I don’t believe that we are involved in a clash of civilizations. But I do believe that we are involved in a battle of ideas. And that is a very important distinction, because it requires us to really put forward what we believe in and engage in a dialogue.
Now, when President Ahmadinejad wrote to President Bush, it was a horrible letter, and I never thought that President Bush and [the] president of Iran should become pen pals. But I do think, if you look at the letter, in addition to all of the terrible language and saber rattling, there were some very important points—about social justice, about America’s role, a variety of issues.
And even as I was at the rather peculiar meeting we had at the White House, between the president and the “former people,” as I call us … I did suggest to the president that somebody at a very high level needed to give a speech to respond to what was in that letter.
on awakening to art
My mother … was the daughter of Mexican immigrants in a working class, never had much education, but she loved poetry. And she had been educated in the public-school system at a time when they still made people memorize poems, and her own father had liked poetry—he was a vaquero. And so she had all these poems by heart.
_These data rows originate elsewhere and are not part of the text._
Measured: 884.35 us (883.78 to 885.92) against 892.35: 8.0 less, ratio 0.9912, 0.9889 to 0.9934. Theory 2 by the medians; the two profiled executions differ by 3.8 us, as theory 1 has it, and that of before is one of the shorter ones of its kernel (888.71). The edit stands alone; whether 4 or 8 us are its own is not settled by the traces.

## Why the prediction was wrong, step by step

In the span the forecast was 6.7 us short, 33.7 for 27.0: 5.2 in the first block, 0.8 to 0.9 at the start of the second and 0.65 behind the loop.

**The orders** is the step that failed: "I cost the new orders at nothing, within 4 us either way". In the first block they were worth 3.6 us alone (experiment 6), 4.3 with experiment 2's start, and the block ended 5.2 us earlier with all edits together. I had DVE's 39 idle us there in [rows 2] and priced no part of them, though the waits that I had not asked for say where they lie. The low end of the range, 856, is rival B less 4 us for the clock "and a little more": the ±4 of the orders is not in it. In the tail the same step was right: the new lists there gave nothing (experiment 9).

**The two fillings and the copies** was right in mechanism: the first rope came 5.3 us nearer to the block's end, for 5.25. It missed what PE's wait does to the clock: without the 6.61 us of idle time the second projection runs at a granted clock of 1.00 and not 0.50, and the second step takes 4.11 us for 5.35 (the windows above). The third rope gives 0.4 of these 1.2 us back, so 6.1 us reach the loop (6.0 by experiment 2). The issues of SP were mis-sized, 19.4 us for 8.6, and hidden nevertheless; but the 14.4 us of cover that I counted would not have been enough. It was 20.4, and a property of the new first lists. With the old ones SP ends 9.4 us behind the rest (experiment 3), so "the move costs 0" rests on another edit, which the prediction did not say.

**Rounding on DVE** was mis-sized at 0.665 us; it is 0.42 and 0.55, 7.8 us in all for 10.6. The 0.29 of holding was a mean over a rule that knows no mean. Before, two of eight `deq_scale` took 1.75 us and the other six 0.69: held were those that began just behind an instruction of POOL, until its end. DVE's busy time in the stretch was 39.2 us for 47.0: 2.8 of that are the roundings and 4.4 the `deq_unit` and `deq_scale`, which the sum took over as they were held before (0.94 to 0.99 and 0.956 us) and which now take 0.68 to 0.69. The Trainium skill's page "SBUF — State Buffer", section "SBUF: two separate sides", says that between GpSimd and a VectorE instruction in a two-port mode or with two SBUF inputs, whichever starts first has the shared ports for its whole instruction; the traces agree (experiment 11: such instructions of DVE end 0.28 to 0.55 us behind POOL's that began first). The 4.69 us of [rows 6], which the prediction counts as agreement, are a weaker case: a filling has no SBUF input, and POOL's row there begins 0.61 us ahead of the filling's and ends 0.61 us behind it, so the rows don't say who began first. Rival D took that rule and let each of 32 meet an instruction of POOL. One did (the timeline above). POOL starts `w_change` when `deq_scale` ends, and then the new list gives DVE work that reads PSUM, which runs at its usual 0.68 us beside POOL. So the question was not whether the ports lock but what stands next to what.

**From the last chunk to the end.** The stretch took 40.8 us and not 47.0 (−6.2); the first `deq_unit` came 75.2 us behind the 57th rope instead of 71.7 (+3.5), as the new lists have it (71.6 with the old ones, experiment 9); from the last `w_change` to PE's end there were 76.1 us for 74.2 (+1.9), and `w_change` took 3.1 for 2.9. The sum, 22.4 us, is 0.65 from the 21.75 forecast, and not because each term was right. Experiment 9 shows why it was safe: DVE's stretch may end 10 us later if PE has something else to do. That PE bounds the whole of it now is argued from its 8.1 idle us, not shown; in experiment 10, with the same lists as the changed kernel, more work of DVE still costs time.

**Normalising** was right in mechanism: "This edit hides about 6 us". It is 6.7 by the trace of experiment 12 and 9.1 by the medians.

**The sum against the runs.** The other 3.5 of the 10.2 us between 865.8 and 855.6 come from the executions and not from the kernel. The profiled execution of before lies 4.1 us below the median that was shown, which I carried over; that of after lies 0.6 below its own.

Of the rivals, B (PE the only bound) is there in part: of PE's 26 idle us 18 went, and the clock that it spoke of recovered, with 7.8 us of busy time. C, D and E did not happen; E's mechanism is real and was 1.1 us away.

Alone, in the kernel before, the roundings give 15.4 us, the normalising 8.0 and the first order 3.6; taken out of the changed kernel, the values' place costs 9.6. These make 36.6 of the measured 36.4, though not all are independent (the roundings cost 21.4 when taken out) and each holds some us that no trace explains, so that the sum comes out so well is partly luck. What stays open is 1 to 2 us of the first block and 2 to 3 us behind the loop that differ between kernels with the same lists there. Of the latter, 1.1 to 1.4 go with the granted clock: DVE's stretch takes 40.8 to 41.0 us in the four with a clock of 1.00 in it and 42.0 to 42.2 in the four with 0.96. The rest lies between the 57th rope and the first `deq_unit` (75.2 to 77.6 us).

And I think my earliest awakening—in an ugly, poor neighborhood in Los Angeles—to what art was, was just to hear my mother recite these things. For years I didn’t understand that sometimes by reciting them, she was telling me something about her life she couldn’t tell me directly; she was expressing the sorrows of her life, in a way.
But the poem of hers that I remember most vividly her reciting was “Annabel Lee.” And I just hear,
It was many and many a year ago,
In a kingdom by the sea,
That a maiden there lived whom you may know
By the name of Annabel Lee …
And this opened up … a kind of hunger on one hand, and an awareness on the other, that probably took me twenty, thirty years to understand … But I realized right away … that beauty kind of stopped me dead in my tracks. I mean, the nun would play a record of Chopin, and everybody else would be poking each other with pencils, and I would be there like [sound of rapt awe].
And so, I knew that I wanted to go wherever this stuff was. There was no signpost in my neighborhood; there was nobody who’d gone to college or did this. And so in my own way I kind of groped, over the next ten to fifteen years, largely through music, which is the only art that the poor are offered training in, in this country. And … I became first a musician (I wanted to become a composer), and then I eventually became a poet.
But it seems to me it’s that awakening to the full potential of what your life might be—beyond the possibilities your own family, your own class, your own race, your own neighborhood gives you—which is one of the great human gifts that art affords.